Finally, the true story of the beginning of the internet!
An old, bearded shepherd with a crooked staff walked up to a stone pulpit and said, "And lo, it came to pass that a caravan trader by the name of Abraham Com did take unto himself a young wife by the name of Dot."
Now Dot Com was a comely and *strong* woman, broad of shoulder and long of leg. Over time, she had come to be known as Amazon Dot Com.
One day she said unto Abraham, her husband, "Why doth thou travel far, from town to town, with thy goods when thou can trade without ever leaving thy tent?" And Abraham looked at her as though she were several saddle bags short of a camel load, but simply said, "How, Dear?"
And Dot replied, "I will place drums in all the towns and drums in between to send messages saying what you have for sale and they will reply telling you which hath the best price. And the sale can be made on the drums and delivery made by Uriah's Pony Stable (UPS)."
Abraham thought long and decided he would let Dot have her way with the drums. And the drums rang out and were an immediate success. Abraham sold all the goods he had, at the top price, without ever moving from his tent.

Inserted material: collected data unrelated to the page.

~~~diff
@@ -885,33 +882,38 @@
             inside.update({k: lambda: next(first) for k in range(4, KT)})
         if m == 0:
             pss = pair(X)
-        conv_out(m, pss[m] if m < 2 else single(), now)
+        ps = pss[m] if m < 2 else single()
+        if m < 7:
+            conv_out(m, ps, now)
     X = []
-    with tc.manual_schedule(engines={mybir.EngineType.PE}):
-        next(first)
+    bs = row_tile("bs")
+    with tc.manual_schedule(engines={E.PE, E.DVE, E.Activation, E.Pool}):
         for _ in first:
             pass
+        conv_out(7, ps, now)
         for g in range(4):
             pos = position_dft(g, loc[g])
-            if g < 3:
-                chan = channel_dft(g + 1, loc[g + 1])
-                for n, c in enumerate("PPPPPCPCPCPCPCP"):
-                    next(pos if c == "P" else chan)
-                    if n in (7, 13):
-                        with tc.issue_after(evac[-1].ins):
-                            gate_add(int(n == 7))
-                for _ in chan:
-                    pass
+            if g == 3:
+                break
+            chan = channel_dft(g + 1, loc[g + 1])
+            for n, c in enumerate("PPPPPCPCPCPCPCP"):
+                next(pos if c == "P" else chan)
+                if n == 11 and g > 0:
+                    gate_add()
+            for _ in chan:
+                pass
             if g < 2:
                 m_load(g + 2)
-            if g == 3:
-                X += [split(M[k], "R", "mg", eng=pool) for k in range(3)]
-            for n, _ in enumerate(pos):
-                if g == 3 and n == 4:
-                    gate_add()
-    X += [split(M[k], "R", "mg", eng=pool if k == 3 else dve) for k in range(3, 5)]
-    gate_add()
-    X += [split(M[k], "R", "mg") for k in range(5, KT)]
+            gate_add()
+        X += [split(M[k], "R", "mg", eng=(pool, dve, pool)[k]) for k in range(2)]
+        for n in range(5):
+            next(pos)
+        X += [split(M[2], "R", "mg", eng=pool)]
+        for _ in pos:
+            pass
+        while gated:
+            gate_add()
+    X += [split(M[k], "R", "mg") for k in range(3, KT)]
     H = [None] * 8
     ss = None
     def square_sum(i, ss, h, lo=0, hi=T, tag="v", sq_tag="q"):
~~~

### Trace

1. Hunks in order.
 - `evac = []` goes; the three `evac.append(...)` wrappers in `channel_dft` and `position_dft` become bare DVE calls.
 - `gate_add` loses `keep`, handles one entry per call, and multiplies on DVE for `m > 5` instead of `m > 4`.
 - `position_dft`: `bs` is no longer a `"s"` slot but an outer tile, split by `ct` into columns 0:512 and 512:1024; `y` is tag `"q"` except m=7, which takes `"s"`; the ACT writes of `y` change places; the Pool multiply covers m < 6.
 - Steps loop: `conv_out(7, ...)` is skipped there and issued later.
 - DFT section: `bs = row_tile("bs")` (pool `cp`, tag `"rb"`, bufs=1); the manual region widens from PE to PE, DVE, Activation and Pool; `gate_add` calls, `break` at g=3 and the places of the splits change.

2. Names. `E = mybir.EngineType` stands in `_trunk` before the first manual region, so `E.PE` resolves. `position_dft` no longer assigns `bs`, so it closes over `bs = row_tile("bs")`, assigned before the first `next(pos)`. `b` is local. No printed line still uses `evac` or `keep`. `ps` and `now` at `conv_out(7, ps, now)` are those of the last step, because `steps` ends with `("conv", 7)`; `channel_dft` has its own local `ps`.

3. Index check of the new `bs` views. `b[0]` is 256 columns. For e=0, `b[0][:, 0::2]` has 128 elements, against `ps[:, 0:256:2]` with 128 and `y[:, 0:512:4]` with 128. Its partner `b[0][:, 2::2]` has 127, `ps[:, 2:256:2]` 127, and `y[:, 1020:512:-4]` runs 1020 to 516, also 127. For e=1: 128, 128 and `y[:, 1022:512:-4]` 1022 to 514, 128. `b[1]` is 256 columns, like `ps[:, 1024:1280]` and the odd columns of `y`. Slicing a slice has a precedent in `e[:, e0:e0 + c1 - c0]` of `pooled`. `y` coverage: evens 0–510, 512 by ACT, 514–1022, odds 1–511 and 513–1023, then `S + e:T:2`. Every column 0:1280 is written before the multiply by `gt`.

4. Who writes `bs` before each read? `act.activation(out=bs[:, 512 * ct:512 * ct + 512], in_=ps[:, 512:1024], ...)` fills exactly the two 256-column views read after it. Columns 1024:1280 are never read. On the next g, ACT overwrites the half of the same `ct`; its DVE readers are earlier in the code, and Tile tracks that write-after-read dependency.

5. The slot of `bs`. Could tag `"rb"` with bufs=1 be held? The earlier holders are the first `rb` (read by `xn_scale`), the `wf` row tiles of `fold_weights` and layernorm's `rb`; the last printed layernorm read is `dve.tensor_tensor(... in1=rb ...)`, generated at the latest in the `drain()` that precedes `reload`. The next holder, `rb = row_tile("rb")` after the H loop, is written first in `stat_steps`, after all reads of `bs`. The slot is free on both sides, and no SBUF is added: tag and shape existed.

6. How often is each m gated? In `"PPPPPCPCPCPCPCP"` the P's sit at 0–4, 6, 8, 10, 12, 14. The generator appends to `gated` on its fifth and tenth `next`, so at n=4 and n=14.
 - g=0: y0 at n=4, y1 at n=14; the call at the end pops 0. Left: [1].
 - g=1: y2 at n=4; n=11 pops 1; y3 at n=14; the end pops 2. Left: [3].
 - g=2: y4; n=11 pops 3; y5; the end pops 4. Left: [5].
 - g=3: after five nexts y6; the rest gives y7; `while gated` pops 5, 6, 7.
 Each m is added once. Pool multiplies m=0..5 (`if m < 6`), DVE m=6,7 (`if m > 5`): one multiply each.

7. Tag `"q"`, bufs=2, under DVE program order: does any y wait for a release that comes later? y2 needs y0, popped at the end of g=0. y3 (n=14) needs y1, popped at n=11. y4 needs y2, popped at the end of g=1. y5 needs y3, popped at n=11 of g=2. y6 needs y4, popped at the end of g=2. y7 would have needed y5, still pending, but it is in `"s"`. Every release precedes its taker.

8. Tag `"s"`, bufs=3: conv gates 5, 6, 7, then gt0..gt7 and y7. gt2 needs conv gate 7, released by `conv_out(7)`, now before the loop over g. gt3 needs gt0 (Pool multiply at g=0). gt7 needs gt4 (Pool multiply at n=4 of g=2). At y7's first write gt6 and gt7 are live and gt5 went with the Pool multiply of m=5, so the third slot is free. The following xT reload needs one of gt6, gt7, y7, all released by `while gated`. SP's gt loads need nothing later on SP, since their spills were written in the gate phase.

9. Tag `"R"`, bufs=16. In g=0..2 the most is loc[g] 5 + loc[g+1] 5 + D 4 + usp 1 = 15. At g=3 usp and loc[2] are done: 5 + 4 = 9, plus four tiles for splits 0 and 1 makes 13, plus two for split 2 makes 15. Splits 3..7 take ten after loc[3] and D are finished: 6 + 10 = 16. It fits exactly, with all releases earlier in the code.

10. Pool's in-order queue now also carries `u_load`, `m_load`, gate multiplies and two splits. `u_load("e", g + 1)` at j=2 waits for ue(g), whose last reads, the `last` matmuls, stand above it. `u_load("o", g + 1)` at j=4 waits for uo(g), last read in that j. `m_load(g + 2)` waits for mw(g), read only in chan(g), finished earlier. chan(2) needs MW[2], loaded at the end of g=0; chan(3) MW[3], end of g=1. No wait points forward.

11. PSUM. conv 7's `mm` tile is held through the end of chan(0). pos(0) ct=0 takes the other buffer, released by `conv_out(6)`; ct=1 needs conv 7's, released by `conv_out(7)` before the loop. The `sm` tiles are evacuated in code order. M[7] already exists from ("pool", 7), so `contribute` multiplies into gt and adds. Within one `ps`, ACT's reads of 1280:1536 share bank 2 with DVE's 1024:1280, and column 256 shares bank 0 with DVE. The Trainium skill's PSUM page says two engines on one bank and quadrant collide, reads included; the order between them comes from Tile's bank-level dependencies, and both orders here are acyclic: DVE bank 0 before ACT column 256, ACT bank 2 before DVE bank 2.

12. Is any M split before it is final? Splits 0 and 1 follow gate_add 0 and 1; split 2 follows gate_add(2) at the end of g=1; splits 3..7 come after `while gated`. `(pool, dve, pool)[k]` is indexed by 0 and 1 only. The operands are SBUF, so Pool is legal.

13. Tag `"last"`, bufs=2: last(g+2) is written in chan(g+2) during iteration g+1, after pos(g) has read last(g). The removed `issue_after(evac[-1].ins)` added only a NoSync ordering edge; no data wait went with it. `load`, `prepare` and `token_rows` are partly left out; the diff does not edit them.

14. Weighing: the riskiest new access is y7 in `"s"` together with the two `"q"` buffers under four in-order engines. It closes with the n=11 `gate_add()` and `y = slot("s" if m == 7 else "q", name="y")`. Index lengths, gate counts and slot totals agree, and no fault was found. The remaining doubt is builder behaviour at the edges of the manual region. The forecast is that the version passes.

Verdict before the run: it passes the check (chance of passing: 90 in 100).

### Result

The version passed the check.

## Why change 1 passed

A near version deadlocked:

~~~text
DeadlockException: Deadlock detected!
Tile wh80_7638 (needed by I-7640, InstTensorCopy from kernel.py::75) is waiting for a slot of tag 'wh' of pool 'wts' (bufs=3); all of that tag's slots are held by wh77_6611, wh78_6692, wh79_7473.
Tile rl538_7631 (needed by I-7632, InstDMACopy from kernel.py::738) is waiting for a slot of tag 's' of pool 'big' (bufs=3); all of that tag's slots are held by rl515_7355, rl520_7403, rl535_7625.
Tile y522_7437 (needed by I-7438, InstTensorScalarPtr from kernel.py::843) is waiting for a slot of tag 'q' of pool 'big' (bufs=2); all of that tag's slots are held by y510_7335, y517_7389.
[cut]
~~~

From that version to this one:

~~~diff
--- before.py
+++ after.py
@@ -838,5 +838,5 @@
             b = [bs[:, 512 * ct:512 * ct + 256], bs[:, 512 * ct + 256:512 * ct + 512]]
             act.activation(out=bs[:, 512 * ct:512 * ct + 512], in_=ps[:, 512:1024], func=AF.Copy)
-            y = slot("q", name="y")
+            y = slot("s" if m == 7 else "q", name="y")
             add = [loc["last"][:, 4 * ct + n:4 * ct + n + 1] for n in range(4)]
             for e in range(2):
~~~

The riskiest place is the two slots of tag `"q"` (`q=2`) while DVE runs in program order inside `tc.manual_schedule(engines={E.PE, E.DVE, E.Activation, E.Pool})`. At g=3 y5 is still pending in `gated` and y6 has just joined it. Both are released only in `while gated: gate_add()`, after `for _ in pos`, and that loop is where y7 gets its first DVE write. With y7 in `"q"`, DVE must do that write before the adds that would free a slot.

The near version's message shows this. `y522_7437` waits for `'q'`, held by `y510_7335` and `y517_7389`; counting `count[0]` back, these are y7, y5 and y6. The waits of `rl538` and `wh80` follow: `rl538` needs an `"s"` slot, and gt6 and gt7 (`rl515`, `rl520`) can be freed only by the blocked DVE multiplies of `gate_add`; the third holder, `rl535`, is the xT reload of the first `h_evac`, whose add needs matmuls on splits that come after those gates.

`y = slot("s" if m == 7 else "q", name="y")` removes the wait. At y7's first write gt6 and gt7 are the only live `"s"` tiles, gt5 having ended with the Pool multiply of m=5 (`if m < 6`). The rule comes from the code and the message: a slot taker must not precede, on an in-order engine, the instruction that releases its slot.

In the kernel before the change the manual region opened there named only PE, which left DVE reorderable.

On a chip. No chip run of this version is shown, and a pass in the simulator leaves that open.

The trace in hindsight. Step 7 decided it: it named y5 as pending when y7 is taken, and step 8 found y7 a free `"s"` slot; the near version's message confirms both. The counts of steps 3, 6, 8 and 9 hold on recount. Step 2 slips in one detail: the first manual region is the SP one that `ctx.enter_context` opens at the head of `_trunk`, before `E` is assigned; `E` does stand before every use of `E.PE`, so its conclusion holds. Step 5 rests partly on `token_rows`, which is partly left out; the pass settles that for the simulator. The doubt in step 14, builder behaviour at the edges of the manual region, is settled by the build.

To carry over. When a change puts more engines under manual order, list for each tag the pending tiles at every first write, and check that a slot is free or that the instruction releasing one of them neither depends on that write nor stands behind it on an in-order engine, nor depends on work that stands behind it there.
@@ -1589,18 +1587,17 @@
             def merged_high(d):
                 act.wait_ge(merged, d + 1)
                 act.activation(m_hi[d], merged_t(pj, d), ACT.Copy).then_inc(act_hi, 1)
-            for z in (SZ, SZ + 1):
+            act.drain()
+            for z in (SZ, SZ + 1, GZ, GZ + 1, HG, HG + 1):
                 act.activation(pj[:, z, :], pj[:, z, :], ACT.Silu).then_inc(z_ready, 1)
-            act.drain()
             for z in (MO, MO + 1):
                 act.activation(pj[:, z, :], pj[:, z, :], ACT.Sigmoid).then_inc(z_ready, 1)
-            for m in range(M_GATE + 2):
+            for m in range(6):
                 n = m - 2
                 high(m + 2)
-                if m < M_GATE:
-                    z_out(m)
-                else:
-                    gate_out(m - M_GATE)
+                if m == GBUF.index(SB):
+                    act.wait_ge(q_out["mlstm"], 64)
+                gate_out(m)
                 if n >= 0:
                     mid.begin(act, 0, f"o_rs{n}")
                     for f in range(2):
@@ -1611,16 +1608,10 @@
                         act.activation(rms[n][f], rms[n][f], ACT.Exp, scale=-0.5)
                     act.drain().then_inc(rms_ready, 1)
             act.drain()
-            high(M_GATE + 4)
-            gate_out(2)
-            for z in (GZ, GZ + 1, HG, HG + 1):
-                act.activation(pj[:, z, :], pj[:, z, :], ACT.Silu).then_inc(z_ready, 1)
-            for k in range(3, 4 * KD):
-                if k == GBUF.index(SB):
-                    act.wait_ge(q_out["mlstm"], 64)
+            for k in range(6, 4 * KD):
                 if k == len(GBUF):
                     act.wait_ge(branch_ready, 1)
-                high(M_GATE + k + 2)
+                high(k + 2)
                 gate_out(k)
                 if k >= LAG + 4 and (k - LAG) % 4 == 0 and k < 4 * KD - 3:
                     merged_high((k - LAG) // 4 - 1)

But this success did arouse envy. And lo, the land was so feverish with joy at the new riches and the deafening sound of drums, that no one noticed that the real riches were going to the drum maker, one Brother William of Gates, who bought up every drum company in the land. And indeed did insist on making drums that would work only if you bought Brother Gates' drumsticks.
So Dot did say, "Oh, Abraham, what we have started is being taken over by others."
As Abraham pondered while looked out over the Bay of Ezekiel, or as it came to be known "eBay," he said, "We need a name that reflects what we are."
And Dot replied, "Young Ambitious Hebrew Owner Operators".
"Whoopee!", said Abraham.
"No, YAHOO!" said Dot Com.
And that's how it all began. It wasn't Al Gore after all.